Guru Besar Hukum Pidana Universitas Krinadwipayana itu memaparkan, keputusan KPK dan diktum kedua tentang penyerahan tugas dan tanggung jawab kepada atasan langsung itu (tidak ada istilah penonaktifan) haruslah diartikan secara hukum yang terbatas dan memiliki kekuatan mengikat, yang memang hanya terhadap pegawai TMS (tidak memenuhi syarat, red) yang memegang jabatan struktural atau yang disamakan saja.
Jadi, penyerahan tugas 75 pegawai KPK yang gagal dalam tes wawasan kebangsaan (TWK) bukan bagian dari penonaktifan. Pembebastugasan 75 pegawai itu demi kepastian hukum.

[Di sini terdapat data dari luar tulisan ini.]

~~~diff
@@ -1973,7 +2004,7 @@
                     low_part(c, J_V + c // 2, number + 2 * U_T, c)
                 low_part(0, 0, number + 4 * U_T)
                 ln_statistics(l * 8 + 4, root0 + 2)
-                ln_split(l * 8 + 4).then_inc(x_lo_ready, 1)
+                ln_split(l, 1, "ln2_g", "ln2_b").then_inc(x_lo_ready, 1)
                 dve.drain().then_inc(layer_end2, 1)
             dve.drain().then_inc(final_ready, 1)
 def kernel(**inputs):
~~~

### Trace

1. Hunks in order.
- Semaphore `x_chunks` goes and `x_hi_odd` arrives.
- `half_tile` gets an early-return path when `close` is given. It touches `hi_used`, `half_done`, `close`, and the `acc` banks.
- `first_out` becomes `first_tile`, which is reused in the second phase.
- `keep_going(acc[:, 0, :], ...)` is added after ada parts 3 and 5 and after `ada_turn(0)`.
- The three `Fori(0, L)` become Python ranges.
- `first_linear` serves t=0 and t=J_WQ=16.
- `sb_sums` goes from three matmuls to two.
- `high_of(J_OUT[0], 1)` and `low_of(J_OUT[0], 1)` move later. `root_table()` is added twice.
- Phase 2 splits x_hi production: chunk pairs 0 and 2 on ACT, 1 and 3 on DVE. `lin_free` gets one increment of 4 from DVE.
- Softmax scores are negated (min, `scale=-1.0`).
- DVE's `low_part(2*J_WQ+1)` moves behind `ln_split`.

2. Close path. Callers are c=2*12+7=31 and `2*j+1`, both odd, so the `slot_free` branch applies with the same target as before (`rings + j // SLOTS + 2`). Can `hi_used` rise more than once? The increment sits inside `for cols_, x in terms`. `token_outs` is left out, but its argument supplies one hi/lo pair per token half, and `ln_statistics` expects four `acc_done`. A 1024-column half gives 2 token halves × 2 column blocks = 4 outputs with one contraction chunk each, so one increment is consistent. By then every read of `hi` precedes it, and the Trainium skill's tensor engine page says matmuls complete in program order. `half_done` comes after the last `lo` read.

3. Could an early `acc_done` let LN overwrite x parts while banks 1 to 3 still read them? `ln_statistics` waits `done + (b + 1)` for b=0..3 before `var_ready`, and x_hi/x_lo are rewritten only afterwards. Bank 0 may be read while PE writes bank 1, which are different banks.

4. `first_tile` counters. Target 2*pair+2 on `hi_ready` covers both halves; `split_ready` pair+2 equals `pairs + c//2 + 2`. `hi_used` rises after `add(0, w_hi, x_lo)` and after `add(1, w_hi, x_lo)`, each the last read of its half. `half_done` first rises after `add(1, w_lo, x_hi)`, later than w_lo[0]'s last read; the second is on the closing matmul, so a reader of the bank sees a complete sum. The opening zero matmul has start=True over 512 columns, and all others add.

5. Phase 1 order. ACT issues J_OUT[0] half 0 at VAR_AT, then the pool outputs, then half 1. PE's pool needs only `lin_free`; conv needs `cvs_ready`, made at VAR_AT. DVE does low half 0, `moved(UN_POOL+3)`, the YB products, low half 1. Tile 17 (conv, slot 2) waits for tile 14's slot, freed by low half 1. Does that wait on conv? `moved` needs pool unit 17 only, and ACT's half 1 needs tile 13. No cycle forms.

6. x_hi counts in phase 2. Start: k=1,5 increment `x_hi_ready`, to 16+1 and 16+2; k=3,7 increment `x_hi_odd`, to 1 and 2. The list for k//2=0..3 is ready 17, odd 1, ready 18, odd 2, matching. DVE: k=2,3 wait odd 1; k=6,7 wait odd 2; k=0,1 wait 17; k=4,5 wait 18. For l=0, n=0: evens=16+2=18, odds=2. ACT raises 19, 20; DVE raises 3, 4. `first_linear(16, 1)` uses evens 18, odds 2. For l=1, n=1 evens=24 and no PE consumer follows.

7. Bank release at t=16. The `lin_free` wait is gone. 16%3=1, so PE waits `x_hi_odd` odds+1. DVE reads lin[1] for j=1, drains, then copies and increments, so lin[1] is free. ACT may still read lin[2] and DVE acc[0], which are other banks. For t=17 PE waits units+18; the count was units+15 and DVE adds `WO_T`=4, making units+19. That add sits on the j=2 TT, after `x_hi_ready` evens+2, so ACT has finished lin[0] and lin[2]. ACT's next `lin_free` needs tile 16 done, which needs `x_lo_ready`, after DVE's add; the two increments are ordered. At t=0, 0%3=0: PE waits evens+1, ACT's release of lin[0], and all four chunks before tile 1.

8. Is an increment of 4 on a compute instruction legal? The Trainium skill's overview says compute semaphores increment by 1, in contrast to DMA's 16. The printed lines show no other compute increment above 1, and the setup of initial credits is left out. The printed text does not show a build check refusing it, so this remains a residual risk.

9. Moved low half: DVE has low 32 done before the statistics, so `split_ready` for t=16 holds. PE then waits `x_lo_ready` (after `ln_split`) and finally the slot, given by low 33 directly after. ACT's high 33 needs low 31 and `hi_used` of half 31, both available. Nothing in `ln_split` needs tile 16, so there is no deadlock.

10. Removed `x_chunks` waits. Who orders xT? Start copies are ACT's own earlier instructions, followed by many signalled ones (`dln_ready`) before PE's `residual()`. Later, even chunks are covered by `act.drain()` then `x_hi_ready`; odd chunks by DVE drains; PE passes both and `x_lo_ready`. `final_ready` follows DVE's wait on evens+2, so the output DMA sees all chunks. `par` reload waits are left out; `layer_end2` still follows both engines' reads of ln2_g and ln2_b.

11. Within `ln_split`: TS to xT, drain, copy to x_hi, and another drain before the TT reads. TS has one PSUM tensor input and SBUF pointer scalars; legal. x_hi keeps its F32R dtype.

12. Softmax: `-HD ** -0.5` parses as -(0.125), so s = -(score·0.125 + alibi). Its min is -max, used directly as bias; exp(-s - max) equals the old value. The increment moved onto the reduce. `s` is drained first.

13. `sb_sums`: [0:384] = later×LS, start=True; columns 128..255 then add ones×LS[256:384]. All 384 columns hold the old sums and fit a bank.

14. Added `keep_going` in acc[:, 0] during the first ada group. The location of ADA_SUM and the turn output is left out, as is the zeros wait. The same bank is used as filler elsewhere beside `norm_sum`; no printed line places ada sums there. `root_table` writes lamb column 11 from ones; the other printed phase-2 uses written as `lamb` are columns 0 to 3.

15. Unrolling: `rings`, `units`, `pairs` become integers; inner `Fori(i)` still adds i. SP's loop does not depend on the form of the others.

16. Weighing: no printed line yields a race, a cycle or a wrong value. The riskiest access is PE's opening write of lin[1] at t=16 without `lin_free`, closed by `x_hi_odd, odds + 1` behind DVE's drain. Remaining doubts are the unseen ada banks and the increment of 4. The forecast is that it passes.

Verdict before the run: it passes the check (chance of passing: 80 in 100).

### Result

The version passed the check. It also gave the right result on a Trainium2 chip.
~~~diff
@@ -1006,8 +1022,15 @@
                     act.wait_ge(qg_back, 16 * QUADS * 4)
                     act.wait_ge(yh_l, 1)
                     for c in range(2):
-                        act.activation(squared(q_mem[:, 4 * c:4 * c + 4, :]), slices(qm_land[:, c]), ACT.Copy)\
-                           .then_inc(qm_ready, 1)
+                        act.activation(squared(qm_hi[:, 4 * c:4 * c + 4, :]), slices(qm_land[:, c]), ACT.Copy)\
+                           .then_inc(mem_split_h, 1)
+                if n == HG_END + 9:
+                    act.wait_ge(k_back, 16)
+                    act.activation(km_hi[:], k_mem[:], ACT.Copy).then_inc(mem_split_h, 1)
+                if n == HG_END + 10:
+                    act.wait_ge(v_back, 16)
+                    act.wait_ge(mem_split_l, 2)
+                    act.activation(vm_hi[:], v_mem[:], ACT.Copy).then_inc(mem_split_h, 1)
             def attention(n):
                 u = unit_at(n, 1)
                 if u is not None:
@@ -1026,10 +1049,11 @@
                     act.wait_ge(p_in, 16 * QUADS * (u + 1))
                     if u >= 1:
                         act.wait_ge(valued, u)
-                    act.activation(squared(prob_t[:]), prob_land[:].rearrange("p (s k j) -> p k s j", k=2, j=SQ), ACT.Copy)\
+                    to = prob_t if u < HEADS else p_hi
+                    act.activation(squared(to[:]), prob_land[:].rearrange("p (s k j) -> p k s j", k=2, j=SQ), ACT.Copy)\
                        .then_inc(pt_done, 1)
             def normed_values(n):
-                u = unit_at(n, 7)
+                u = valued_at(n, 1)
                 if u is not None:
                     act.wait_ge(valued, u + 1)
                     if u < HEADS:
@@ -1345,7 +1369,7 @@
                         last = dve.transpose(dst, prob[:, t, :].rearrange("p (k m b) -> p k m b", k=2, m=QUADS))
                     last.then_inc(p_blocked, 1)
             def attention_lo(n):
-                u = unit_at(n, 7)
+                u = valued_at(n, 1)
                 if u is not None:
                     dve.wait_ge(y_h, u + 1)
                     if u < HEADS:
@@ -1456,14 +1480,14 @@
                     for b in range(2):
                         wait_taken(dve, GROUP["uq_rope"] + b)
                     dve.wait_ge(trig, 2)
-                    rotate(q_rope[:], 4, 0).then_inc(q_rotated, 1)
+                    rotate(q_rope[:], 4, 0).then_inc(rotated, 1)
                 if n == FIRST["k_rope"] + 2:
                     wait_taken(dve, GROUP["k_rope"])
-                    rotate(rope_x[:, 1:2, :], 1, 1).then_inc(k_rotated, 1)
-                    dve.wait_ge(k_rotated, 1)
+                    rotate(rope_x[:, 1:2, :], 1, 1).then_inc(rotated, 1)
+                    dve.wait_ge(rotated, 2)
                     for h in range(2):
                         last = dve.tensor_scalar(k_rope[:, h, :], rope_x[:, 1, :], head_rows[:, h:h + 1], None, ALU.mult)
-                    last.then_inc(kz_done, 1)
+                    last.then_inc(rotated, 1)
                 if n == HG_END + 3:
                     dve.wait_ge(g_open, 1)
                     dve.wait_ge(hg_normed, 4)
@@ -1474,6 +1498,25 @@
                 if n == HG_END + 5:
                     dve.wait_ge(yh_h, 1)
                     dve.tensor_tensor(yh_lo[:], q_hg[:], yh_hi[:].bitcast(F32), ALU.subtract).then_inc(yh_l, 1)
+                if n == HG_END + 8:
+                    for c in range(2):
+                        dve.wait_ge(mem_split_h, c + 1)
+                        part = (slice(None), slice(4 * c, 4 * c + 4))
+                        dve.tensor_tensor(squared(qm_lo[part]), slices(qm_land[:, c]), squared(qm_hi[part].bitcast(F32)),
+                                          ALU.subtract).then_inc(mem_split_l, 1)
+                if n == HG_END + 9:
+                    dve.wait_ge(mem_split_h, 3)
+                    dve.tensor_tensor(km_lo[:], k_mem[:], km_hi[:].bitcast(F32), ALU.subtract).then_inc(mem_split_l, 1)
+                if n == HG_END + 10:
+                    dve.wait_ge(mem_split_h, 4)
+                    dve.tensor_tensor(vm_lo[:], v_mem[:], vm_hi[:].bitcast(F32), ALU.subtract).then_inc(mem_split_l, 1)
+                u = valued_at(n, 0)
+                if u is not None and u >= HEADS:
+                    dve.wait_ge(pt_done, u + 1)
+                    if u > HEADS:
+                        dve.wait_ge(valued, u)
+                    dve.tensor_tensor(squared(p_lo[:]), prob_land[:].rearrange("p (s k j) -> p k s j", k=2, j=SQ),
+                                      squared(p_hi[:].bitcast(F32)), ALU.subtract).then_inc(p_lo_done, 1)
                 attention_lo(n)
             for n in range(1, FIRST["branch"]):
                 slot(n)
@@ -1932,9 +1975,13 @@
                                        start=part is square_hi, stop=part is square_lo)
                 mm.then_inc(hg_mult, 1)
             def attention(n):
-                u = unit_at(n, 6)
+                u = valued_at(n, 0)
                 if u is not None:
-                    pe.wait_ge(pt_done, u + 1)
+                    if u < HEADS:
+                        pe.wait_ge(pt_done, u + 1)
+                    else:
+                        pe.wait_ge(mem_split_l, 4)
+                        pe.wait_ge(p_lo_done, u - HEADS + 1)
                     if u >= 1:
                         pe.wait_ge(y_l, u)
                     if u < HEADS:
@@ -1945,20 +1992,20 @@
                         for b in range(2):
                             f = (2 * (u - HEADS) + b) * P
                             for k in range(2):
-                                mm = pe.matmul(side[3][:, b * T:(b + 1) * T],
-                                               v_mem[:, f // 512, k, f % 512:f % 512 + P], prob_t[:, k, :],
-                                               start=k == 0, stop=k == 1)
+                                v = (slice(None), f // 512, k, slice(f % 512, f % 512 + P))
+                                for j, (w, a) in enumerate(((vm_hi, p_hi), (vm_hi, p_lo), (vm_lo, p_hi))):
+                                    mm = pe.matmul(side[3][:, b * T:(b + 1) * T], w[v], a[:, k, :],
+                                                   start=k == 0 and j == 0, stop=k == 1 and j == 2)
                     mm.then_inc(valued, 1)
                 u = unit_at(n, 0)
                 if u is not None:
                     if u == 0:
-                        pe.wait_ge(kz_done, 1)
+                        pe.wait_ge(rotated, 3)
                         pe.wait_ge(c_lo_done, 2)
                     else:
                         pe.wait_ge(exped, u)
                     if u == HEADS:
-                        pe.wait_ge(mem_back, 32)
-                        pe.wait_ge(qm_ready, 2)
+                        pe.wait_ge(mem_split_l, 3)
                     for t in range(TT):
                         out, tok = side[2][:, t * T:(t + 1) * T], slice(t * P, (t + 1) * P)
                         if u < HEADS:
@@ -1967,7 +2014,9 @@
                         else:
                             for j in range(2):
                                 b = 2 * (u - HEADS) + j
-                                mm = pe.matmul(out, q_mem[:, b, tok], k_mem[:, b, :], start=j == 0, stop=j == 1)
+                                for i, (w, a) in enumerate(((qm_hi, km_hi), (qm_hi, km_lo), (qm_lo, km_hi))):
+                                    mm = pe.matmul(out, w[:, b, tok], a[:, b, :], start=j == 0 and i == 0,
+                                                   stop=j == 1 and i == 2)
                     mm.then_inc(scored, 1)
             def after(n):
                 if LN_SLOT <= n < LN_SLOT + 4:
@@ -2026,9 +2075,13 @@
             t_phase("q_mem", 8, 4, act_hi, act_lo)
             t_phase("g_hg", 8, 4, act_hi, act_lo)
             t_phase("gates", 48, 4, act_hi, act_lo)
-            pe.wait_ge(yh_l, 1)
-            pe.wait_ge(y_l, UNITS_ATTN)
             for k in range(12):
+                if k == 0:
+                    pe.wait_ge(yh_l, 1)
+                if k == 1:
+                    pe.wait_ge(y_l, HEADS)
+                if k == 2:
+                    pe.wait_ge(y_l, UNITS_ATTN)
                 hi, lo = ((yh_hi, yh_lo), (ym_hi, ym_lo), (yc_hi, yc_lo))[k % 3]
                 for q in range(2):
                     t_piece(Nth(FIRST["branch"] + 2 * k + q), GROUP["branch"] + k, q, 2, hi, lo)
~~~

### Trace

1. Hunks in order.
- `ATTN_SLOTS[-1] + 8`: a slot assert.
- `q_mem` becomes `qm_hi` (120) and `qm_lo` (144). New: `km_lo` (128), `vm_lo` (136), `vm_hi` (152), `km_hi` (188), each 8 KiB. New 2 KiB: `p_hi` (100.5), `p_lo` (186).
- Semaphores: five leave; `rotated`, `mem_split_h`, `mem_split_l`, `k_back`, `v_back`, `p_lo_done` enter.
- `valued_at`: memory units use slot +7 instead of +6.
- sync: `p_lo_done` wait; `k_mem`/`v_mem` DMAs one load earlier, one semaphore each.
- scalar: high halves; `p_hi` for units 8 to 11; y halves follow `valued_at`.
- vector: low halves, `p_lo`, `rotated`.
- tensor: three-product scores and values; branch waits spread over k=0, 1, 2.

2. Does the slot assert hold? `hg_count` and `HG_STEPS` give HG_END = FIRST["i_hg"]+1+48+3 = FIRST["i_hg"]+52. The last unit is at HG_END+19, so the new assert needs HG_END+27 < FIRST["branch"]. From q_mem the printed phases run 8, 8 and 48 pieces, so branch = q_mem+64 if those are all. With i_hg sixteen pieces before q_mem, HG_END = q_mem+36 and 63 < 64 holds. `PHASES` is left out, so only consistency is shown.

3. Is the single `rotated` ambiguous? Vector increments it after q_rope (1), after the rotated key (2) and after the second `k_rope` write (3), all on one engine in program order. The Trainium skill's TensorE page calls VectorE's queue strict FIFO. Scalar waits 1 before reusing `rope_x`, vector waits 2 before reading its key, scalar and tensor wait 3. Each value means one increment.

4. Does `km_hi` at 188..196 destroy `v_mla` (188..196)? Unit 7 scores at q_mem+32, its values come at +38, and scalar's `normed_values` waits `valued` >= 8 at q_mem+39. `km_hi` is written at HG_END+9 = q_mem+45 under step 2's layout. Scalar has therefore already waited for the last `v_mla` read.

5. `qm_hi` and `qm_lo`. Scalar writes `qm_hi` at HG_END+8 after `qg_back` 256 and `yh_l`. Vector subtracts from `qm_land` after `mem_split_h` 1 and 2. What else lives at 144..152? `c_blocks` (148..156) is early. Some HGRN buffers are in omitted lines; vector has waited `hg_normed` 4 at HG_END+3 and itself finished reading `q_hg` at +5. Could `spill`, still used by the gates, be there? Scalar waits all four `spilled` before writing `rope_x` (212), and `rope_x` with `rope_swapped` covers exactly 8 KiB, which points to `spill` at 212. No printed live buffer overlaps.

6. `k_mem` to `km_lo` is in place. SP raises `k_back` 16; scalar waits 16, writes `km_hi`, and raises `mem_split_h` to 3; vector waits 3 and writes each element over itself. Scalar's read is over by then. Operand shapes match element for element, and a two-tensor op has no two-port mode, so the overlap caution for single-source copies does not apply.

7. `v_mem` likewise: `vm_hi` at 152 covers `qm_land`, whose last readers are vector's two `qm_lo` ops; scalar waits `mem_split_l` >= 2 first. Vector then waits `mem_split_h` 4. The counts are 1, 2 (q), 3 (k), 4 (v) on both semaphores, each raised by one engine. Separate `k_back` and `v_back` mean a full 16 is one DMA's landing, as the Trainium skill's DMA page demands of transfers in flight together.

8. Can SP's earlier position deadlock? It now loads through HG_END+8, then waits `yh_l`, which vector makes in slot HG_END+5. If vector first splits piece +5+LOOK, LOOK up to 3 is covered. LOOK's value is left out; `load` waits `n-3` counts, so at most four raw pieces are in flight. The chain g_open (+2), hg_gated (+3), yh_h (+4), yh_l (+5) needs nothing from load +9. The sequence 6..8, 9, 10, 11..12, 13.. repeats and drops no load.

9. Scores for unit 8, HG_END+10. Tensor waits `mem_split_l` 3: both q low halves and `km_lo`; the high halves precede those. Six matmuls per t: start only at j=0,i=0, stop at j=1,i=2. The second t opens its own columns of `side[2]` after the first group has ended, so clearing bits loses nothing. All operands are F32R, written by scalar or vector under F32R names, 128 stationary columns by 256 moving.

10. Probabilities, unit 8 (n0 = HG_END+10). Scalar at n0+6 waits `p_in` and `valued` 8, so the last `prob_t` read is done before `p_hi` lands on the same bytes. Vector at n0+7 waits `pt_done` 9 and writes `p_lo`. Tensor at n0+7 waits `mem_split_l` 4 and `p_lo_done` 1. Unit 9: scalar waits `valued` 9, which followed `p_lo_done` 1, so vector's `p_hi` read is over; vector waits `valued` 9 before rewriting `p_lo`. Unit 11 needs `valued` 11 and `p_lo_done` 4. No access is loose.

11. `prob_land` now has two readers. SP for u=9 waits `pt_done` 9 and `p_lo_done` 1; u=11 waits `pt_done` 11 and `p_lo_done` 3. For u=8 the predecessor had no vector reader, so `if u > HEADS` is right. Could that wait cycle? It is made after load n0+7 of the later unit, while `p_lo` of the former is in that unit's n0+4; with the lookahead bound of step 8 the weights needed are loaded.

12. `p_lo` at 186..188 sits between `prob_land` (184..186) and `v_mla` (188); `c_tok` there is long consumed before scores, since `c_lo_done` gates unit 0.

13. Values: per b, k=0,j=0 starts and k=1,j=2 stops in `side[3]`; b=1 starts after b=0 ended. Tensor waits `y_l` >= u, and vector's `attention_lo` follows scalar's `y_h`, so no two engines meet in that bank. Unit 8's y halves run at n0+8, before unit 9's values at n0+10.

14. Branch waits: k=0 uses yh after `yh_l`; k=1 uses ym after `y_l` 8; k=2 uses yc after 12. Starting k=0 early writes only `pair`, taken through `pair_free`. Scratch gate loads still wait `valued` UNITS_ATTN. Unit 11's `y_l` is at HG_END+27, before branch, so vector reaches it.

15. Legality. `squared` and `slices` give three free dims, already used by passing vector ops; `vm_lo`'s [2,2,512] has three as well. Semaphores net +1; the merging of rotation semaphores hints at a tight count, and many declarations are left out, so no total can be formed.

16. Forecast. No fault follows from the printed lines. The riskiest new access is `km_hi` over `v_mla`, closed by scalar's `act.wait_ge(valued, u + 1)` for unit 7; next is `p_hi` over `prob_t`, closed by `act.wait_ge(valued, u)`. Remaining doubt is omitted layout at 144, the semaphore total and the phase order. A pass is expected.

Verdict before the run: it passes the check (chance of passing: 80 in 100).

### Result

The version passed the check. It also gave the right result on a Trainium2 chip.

“Dan keputusan Pimpinan KPK masih dalam batas-batas kewenangan terikat yang dimiliki Pimpinan KPK. Ini prosedur hukum yang wajar dan layak yang juga sama ditempuh oleh kementerian atau lembaga lainnya, demikian juga halnya dengan KPK. Keputusan ini juga masih dalam tataran proper legal administrative procedures, karenanya memang harus ada penyerahan sementara kepada atasan langsung. Walau misalnya saja terjadi arahan atasan berupa keputusan dilakukan secara lisan atau mondelinge beschikking sebagai penguasan keputusan tertulis yang ada, tapi tetap sah sebagai keputusan lisan (dalam hal akibat yang tidak berdurasi sementara sifatnya dan tidak lama, juga menghendaki suatu akibat yang timbul dengan segera, seperti penyerahan tugas/tanggung jawab kepada atasan langsung dan diangkat Plh/Plt, dll),” katanya.